Referring to fig. 3 and 4, the end cap assembly 30 of the present embodiment includes an end cap 50 made of an insulating material, and a first electronic component group and a second electronic component group mounted on the end cap 50. In this embodiment, the first and second electronic component sets are located on the upper surface of the end cover 50, i.e., the end facing the rotor core 22. The first electronic element group includes a first brush B1, a first inductance L1, and a first power supply terminal 61 connected in series, and a first capacitance C1 arranged adjacent to an end of the first inductance L1. In this embodiment, the first capacitor C1 is located between the first inductor L1 and the first power terminal 61. One end of the first capacitor C1 is connected to one end of the first inductor L1 and the first power supply terminal 61, and the other end is grounded.
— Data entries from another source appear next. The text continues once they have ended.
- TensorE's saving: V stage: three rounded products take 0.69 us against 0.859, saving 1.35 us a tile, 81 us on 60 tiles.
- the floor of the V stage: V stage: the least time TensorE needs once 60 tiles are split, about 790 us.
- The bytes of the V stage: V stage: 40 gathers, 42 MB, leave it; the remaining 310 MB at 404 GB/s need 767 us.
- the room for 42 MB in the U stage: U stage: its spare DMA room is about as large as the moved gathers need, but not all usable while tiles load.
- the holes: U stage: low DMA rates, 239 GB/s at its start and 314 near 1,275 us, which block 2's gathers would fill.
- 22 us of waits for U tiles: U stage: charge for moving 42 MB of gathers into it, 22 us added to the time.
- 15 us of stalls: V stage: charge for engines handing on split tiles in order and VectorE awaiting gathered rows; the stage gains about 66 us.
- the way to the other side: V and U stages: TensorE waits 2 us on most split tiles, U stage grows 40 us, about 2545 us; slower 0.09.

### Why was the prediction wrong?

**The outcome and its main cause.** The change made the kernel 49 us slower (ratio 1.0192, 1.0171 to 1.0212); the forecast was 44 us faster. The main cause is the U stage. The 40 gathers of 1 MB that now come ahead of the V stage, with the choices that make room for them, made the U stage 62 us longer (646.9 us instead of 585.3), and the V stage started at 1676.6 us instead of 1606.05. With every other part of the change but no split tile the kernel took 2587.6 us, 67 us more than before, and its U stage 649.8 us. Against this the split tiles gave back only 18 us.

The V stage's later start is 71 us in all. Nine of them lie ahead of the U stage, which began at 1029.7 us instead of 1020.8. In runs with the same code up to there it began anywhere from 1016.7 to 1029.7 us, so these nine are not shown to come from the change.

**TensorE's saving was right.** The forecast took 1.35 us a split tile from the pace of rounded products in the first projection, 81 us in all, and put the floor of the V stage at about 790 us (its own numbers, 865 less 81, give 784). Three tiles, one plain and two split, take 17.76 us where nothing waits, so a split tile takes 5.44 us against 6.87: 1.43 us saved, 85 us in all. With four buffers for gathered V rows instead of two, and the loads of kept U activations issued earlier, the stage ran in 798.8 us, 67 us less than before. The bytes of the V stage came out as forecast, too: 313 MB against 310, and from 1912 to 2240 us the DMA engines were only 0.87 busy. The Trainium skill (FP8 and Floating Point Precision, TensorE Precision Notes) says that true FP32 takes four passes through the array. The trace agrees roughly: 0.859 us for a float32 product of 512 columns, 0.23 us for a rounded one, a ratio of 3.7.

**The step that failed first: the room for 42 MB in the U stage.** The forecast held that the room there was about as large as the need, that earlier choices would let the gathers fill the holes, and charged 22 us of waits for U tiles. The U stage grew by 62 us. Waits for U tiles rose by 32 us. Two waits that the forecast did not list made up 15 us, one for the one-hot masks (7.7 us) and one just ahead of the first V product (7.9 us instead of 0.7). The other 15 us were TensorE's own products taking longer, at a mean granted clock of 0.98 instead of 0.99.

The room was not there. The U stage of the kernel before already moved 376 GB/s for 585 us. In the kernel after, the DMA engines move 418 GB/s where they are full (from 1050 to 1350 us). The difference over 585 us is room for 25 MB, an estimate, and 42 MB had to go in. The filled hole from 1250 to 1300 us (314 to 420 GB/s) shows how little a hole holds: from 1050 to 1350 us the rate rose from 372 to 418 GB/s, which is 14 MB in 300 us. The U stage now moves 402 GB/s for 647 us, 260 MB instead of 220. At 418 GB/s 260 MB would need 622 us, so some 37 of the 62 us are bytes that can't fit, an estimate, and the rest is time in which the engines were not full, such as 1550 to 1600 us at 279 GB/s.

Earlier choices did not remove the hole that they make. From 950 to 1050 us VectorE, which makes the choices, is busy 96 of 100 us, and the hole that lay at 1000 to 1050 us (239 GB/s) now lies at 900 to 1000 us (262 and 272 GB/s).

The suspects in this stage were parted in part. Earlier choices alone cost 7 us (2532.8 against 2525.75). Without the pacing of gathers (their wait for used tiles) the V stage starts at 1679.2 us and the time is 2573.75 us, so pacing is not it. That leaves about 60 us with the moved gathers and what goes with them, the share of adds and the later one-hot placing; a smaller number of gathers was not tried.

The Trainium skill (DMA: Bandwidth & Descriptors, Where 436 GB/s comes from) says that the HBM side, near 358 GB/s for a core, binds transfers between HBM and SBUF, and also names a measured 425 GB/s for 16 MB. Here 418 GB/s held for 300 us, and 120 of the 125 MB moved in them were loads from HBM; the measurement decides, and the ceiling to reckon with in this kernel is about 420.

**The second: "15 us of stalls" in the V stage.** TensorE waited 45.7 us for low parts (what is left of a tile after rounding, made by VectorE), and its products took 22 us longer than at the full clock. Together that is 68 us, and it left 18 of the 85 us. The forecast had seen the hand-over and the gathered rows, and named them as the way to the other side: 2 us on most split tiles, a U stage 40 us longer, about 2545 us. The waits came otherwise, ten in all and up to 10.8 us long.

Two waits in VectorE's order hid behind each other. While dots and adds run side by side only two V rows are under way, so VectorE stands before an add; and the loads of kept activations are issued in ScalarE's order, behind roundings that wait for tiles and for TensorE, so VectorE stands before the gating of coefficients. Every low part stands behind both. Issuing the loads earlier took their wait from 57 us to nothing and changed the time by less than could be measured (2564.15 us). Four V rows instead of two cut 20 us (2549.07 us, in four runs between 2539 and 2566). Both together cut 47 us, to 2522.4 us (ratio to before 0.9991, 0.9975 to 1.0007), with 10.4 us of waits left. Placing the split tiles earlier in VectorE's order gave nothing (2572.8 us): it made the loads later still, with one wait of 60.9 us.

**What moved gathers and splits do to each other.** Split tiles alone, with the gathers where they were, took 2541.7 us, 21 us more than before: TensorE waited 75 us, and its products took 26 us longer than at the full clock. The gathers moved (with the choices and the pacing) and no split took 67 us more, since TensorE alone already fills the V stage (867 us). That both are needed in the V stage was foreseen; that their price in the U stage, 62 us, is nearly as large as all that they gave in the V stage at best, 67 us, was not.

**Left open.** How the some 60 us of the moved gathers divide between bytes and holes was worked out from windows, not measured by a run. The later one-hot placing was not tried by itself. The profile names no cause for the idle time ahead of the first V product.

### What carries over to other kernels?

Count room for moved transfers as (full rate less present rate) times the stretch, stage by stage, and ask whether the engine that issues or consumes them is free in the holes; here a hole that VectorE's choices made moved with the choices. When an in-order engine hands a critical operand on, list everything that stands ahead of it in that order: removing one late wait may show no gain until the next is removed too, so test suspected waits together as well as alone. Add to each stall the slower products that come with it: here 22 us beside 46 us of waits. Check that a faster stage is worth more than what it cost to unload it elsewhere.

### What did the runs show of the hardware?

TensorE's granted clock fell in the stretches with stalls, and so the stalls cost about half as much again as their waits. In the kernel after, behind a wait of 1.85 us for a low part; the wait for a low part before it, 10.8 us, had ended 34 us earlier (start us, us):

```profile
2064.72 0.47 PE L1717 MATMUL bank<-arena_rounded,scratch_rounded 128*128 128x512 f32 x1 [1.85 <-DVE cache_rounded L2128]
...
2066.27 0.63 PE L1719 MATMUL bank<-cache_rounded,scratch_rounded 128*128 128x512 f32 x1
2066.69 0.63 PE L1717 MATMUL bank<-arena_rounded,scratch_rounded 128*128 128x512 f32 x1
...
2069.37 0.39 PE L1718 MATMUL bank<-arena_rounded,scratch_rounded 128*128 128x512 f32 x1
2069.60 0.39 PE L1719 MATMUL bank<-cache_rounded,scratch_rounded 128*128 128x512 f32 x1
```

The second electronic element group includes a second brush B2, a second inductance L2, and a second power terminal 62, which are connected in series in this order, and a second capacitance C2 disposed adjacent to an end of the second inductance L2. In this embodiment, the second capacitor C2 is located between the second inductor L2 and the second power supply terminal 62. One end of the second capacitor C2 is connected to one end of the second inductor L2 and the second power supply terminal 62, and the other end is grounded. The first and second brushes B1 and B2 are distributed around the outer circumference of the commutator 23 and frictionally contact the segments of the commutator 23, thereby transmitting an external power to the segments of the commutator 23. In this embodiment, the first brush B1 and the second brush B2 are arranged in a central symmetrical manner about the rotation shaft 21. Preferably, the components of the first electronic component group and the second electronic component group are arranged at one end of the end cap 50 with the rotation shaft 21 as the center and with the center being symmetrical.

Since the components of the first electronic component group and the second electronic component group are the same and arranged in a central symmetry manner in this embodiment, the first electronic component group will be taken as an example for detailed description. In the present embodiment, as shown in fig. 5 and fig. 6, the first inductor L1 has a cylindrical shape and includes a magnetic core 63 and a coil 64. In particular, the first inductance L1 is arranged transversely to the end cap 50. The transverse direction, as referred to herein, means perpendicular to the axial direction of the motor, which in this embodiment is arranged along the plane of the end cover. The first capacitor C1 includes a body portion 70 and first and second connection terminals 72, 74 connecting the body portion 70. Fig. 6 schematically shows the internal configuration of the main body portion 70. As shown, the main body portion 70 of the first capacitor C1 includes first and second electrodes 71, 73 and a medium 75 located between the first and second electrodes 71, 73. The first electrode 71 is electrically connected to the coil 64 of the first inductor L1 via a first connection terminal 72, and the second electrode 73 is grounded via a second connection terminal 74. In the embodiment, the capacitor is arranged adjacent to the inductor, so that the length of a connecting line between the capacitor and the inductor can be effectively reduced, the equivalent series inductor is reduced, and the electromagnetic interference is effectively inhibited.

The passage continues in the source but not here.